Highlights & Insights¶

First Million-Level Motion Dataset: 1.2M sequences and 2.48M text annotations, which is more than 15 times larger than existing datasets.
First Demonstration of Scaling Laws in Motion Generation: Both data scale and model size are proven to effectively reduce generation errors.
Innovative 2D Lookup-Free Quantization: Scales the codebook size by two orders of magnitude, fundamentally resolving the limitations of codebook capacity.
Lossless Feature Design: SMPL-D135 is more compact than H3D while preserving complete rotation information.
Hierarchical Text Annotations: Body-part-level + full-body-level descriptions provide unprecedented textual granularity.

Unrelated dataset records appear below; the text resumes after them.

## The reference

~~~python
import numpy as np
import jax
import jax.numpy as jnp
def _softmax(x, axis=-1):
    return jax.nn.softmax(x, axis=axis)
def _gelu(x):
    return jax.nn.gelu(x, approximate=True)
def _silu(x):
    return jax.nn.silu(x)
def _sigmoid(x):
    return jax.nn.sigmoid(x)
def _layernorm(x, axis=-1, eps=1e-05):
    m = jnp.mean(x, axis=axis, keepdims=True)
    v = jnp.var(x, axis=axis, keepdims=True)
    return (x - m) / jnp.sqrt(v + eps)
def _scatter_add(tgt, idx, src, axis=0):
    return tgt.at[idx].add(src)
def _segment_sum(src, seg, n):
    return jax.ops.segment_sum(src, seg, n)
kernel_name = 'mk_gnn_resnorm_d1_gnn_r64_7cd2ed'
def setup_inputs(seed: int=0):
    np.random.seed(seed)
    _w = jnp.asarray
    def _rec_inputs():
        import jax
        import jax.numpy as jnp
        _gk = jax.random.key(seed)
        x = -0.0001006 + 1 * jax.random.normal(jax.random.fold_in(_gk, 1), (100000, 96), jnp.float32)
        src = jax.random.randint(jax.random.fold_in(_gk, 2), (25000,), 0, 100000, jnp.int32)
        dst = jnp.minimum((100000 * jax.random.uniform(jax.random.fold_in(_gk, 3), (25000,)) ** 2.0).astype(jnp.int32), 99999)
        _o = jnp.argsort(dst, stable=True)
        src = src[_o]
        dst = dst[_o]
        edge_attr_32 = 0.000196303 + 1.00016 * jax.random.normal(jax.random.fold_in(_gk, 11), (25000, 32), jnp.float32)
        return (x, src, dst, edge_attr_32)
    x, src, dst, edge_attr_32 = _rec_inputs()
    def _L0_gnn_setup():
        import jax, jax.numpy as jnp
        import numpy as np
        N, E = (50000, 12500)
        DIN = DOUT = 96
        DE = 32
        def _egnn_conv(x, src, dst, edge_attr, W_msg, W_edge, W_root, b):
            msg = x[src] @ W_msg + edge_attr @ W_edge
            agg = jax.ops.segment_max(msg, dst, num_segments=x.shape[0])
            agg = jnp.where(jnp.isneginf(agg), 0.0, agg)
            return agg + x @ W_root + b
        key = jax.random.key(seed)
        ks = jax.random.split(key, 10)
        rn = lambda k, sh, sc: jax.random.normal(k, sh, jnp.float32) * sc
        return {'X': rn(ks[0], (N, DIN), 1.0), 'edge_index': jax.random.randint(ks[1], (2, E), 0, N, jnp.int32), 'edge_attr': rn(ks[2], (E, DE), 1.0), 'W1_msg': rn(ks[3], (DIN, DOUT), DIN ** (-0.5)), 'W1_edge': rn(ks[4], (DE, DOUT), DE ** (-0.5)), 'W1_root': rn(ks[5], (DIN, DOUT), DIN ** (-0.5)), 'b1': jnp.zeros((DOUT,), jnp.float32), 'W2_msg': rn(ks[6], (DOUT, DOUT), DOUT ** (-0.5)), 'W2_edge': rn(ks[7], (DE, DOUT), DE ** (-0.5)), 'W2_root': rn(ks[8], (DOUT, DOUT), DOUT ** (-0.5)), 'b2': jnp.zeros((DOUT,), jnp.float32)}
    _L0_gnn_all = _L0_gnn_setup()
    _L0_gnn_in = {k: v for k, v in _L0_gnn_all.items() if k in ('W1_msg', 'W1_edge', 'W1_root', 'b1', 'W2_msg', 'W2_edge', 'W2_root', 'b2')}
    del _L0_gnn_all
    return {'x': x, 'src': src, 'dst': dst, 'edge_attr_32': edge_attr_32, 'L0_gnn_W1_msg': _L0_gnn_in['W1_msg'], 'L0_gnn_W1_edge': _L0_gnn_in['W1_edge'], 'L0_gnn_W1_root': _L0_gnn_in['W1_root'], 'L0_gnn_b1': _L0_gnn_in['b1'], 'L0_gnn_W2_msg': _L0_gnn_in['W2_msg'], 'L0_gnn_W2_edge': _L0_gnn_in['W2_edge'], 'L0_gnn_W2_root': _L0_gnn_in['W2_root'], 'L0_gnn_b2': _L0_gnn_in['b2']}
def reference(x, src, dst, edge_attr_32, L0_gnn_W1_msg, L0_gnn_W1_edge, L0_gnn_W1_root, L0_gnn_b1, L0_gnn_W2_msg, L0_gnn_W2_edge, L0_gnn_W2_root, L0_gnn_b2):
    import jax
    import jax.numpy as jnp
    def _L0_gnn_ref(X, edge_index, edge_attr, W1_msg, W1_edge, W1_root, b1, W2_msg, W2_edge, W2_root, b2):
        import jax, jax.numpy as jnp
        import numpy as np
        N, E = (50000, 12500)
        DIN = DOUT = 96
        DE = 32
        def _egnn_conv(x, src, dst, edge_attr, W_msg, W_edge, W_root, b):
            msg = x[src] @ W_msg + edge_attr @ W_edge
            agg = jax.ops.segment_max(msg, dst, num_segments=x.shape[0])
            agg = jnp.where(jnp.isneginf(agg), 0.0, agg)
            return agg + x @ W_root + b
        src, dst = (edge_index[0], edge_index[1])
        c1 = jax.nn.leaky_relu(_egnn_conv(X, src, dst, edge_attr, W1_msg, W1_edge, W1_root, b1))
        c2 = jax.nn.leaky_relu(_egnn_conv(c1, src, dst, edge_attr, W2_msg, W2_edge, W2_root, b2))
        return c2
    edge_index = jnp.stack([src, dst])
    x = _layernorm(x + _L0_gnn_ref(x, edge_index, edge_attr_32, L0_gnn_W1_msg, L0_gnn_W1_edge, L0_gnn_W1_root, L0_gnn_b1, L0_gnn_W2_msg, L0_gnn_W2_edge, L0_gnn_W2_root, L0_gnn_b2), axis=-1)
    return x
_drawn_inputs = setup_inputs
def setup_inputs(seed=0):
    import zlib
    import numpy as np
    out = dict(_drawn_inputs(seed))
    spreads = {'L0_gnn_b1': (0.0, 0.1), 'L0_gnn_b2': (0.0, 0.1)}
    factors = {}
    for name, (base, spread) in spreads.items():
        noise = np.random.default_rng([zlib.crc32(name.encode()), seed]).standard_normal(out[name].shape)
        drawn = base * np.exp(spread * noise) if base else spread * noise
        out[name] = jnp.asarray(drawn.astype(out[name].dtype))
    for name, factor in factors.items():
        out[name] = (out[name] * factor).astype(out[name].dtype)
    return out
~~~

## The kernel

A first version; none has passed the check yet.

Limitations & Future Work¶

The quality of motions extracted from millions of web videos is highly uneven, necessitating an additional RL refinement strategy.
Some fast or intense motions still suffer from foot-sliding issues even after RL refinement.
The dataset primarily focuses on single-person scenarios, offering limited support for multi-person interactions.
The accuracy of SMPL parameters extracted from 2D videos remains limited compared to high-end MoCap data.
The computational overhead and inference cost for large LLM backbones are relatively high.

Rating¶

⭐⭐⭐⭐⭐ (5/5)

This is a landmark work in the field of motion generation. The construction of the million-level dataset, the first demonstration of scaling laws, and the innovative 2D-LFQ tokenizer are all significant contributions. The paper demonstrates immense engineering effort and highly systematic experiments, laying a solid foundation for future research.